But these people are not content to disagree with Darwin and the scientists. 
They are up for a fresh fight with them. The notion that the scientists had 
won the argument in America after the reaction to the Scopes trial 80 years 
ago, when a Tennessee teacher was convicted of breaching a state ban on the 
teaching of evolution, has faced many reality checks in recent years. School 
boards and education authorities in several parts of America have mounted a 
series of anti-evolution challenges. These have often come under the guise 
of putting "intelligent design" - the conceit that the complexity of the 
natural world can only be explained by the intercession of a supreme being - 
on a par with evolutionary theory. This claim, advanced on spurious grounds 
of fairness to different theories, is utterly without any scientific 
validity, yet a Pennsylvania court will rule on the matter early in the new 
year.

In the 15 years since it surfaced as the strategy of choice for a new 
generation of biblical literalists, intelligent design has had an incredibly 
soft ride into many parts of American public life. When he was running for 
president in 1999, George Bush gave the idea his blessing in an interview, 
saying that he favoured the teaching of "different schools of thought" and 
adding: "I mean, after all, religion has been around a lot longer than 
Darwinism ... I believe God did create the world. And I think we're finding 
out more and more and more as to how it actually happened." Bush has avoided 
the issue since then, but the anti-evolution campaign has plenty of momentum 
of its own now.

Since 9/11 you often hear the argument that the liberal western world must 
study and learn more about Islam in order to better comprehend the 
fundamentalist Muslim mind. Maybe so. But you do not often hear people 
advocating similar inquisitiveness about the fundamentalist Christian mind. 
Perhaps that too ought to change, especially if we want to understand an 
America in which religious feeling is growing, not shrinking, and in which 
the outriders are becoming more audacious intellectually and politically by 
the day.

I challenge any British visitor to go into a good American bookshop and not 
be amazed at the scale and subject matter of the religious books on display. 
A few blocks from the Darwin exhibition, there is a Barnes & Noble bookshop 
where there are shelves and shelves of the stuff - Bibles in profusion, 
yards of Judaica, vast tomes about Mormonism, apparently serious volumes 
about Oprah Winfrey's spiritual significance in modern America.

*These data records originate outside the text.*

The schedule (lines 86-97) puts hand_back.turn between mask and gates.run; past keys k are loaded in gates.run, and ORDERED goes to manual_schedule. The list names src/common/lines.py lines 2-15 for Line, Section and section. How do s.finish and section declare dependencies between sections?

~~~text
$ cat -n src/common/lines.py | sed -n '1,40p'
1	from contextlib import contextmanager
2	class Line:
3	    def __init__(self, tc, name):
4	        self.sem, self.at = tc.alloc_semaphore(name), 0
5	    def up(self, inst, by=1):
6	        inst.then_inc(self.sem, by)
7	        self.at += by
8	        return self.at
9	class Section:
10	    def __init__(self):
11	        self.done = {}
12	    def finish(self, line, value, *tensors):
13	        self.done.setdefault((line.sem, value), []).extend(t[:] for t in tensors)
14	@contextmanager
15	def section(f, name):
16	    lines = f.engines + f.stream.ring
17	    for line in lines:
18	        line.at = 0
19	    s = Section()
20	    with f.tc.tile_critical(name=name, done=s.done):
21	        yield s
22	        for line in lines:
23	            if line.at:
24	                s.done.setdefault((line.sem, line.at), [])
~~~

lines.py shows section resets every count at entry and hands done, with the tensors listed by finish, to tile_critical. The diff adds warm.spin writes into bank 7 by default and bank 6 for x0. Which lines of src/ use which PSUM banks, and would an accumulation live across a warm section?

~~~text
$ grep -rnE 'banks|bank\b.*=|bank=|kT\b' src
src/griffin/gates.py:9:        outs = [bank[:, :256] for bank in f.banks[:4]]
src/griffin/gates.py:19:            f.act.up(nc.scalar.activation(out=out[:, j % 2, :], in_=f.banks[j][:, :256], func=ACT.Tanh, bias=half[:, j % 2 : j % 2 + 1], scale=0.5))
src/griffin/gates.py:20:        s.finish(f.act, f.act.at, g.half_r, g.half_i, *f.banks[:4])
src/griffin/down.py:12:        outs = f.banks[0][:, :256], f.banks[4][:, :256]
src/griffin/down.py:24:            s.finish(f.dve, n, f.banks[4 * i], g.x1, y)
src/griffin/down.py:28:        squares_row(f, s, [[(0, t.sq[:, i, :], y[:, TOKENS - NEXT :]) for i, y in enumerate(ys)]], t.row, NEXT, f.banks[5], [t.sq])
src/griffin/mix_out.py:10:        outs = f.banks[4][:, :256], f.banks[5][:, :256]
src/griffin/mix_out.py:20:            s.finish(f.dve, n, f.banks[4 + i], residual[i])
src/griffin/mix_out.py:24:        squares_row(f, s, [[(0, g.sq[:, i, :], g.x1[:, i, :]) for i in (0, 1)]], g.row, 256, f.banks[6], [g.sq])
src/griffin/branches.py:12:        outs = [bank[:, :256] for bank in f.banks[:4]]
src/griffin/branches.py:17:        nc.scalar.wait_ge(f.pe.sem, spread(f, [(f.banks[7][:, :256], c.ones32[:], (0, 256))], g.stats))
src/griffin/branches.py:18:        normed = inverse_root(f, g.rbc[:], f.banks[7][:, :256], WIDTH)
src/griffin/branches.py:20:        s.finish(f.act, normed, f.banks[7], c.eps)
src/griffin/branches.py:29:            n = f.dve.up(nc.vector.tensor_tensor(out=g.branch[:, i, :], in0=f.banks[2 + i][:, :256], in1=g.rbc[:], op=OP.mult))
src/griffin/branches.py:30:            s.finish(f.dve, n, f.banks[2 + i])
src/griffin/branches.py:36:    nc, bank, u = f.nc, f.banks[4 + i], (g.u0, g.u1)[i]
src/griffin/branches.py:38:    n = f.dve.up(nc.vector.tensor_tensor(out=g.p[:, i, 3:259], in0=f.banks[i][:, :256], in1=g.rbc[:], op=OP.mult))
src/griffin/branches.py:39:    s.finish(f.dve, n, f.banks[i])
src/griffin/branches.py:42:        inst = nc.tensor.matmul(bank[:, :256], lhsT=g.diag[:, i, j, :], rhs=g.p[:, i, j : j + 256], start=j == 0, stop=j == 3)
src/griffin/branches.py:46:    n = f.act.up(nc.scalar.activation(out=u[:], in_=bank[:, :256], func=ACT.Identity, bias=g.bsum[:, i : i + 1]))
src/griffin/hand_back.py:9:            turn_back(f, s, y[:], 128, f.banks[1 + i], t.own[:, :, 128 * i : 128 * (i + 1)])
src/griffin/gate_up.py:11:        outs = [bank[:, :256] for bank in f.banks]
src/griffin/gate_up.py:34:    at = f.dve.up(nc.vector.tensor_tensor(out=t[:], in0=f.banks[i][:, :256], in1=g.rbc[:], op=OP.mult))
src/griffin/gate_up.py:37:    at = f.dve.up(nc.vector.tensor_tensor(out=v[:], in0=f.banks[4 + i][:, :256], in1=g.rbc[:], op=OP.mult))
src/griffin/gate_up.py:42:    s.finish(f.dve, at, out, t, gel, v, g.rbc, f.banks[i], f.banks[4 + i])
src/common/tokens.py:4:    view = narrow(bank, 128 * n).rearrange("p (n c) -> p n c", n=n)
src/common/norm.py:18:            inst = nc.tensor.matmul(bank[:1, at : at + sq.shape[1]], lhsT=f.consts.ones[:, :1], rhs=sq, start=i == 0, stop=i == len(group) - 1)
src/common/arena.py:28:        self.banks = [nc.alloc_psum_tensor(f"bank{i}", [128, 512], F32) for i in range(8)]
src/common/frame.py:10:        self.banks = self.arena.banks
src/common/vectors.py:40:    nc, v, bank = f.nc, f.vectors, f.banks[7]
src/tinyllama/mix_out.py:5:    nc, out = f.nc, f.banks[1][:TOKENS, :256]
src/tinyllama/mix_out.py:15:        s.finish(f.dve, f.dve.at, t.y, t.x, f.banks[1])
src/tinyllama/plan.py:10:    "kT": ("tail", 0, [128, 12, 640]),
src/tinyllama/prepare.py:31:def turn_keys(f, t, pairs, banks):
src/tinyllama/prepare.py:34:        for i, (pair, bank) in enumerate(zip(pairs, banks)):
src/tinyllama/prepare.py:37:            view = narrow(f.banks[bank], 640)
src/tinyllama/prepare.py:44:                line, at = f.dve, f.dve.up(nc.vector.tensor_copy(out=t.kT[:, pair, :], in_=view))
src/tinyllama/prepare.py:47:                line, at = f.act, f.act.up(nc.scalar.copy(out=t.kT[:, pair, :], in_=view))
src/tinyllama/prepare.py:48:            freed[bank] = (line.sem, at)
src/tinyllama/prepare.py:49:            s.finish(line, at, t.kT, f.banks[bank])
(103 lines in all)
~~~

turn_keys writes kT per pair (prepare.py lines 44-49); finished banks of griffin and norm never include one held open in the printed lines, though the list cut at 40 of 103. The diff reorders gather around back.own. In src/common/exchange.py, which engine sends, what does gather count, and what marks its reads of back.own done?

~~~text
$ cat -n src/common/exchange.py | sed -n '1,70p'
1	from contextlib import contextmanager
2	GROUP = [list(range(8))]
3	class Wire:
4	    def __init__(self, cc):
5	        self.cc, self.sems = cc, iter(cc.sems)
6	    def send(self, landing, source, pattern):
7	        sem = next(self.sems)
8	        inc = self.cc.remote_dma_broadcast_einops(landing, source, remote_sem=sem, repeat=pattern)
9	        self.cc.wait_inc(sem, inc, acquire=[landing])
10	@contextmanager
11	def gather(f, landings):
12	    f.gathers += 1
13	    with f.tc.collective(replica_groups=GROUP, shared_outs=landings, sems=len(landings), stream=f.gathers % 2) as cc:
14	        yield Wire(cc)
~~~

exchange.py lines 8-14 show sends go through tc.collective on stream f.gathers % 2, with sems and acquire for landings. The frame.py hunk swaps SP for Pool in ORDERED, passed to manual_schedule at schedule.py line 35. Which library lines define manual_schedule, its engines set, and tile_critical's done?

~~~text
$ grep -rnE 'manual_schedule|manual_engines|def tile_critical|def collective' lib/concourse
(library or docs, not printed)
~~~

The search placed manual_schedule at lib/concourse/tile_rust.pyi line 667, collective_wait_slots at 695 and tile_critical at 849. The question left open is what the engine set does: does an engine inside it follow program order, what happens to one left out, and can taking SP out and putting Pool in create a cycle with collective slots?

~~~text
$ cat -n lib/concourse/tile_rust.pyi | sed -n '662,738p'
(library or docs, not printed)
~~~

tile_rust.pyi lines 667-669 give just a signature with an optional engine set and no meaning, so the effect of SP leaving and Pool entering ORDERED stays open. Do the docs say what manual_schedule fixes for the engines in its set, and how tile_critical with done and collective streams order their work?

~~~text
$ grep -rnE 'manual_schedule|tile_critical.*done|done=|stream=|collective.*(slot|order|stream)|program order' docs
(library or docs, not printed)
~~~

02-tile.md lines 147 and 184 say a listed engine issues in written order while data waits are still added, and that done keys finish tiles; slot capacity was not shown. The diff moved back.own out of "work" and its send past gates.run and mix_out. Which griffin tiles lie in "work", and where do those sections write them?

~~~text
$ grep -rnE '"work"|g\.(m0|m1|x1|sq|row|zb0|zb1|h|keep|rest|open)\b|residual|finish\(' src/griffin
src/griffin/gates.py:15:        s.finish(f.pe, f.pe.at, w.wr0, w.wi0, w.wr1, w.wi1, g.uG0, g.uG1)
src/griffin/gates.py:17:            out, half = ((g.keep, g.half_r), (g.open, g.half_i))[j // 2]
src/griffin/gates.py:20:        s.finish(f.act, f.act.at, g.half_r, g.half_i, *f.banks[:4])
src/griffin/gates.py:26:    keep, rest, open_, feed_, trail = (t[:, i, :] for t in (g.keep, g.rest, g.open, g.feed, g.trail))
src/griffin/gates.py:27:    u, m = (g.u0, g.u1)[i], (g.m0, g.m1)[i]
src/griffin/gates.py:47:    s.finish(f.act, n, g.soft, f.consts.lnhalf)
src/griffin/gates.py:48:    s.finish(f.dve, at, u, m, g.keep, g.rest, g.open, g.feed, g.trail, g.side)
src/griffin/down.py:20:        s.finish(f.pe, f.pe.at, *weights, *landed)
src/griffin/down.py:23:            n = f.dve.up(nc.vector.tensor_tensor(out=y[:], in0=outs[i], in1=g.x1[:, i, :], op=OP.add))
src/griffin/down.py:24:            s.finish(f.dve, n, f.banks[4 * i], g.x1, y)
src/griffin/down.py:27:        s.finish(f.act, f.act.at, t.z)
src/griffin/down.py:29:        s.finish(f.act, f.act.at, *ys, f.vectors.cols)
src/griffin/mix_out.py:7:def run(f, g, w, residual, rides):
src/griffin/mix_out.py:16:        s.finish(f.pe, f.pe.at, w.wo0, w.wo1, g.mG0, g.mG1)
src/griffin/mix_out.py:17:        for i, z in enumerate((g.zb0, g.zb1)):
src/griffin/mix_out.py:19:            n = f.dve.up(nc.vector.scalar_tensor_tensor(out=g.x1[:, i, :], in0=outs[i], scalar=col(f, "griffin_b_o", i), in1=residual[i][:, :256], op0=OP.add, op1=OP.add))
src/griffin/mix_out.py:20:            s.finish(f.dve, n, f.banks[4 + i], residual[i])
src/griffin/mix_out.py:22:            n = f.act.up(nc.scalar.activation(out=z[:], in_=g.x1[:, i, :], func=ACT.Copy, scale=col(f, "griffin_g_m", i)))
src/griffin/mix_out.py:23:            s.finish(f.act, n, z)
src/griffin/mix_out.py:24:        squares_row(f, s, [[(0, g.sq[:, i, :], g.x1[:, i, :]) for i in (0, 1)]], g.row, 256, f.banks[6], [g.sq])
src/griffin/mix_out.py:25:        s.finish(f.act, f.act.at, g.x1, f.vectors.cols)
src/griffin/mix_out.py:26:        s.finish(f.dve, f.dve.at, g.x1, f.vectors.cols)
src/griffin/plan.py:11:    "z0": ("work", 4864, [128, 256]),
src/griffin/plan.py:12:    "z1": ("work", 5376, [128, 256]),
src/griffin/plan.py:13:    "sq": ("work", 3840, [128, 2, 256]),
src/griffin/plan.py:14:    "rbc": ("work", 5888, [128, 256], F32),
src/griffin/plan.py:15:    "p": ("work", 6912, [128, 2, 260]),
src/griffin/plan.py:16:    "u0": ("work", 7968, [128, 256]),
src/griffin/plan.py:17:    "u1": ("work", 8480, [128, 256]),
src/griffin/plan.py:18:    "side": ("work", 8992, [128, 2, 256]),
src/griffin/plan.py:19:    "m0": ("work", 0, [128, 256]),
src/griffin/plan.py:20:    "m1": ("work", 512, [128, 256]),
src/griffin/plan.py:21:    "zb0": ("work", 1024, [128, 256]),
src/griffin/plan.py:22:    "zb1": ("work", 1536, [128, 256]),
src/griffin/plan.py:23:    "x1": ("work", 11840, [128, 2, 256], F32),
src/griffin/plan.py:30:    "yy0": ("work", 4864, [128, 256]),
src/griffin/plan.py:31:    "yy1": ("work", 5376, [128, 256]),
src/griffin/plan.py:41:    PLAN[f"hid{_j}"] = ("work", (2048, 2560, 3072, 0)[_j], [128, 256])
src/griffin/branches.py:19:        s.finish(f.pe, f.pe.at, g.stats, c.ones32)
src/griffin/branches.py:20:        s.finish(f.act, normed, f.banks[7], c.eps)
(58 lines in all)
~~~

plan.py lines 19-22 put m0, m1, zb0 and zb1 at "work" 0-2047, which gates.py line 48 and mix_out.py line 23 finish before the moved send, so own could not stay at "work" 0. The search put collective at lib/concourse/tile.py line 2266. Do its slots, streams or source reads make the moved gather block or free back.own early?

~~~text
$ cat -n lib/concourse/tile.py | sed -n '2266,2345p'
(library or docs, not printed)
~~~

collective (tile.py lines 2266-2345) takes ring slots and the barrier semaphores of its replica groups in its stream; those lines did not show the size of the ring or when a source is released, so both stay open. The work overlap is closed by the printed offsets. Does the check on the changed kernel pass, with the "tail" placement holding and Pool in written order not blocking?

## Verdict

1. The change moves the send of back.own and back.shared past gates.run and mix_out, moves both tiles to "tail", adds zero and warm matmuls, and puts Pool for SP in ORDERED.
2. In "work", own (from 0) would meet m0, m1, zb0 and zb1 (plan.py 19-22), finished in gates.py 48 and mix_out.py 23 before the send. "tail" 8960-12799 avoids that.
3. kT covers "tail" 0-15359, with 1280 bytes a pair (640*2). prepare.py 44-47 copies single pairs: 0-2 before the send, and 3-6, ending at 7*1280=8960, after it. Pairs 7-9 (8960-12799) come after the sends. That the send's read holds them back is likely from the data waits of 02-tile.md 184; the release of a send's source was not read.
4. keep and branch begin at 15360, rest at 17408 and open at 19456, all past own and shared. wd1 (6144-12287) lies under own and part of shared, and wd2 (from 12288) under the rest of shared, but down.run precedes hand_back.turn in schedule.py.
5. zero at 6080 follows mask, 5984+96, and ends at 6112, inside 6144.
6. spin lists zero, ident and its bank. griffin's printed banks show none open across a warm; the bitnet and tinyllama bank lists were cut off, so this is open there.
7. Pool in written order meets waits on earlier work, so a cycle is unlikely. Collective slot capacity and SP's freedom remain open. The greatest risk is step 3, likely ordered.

Particularly 
fascinating is the Religious Fiction section. Believe me, we're not talking 
CS Lewis here. Check out the biggest shelf presence of the lot, the Left 
Behind series of novels by "prophecy scholar" Tim LaHaye with Jerry B 
Jenkins - 60m volumes sold so far - and you will get an inkling of the 
intensity of the apocalyptic "holy living in an unholy age" crusade against 
science in modern America.

One of the best bits in Christopher Meyer's memoirs comes when he relates 
how, as British ambassador to the US, he always made a point of stressing 
that America is a profoundly foreign country not a larger and more powerful 
version of Britain. Of course, as with all generalisations about the US, the 
reality is more complex and subtle. As recent presidential elections have 
shown, America is a divided country not a homogeneous one. But Meyer's point 
is right even so.

We live in a world dominated by the United States. The US claims and asserts 
military and economic -and moral - primacy in that world. And yet, not least 
in the estimation of many of its people, the US is not like the rest of the 
world. In their eyes, it is a special place whose specialness is part, and 
even proof, of a divine purpose. It is but a small step from there to say 
that divine claims should take precedence over science, and rhetoric over 
reason.

Is America a nation in the vanguard of the modern world? Or is it also a 
nation in revolt against the modern world? One thing is clear: America will 
not resolve this dilemma until it is more honest and courageous with itself 
about science and religion than many Americans are today. Against the onrush 
of this madness, the Darwin exhibition in New York attempts to draw a line. 
Perhaps we should see it as part of a wider fightback against the recent 
hijacking of America that can also be seen in the renewed energy of the US 
domestic argument about Iraq. Either way, it surely deserves a global cheer.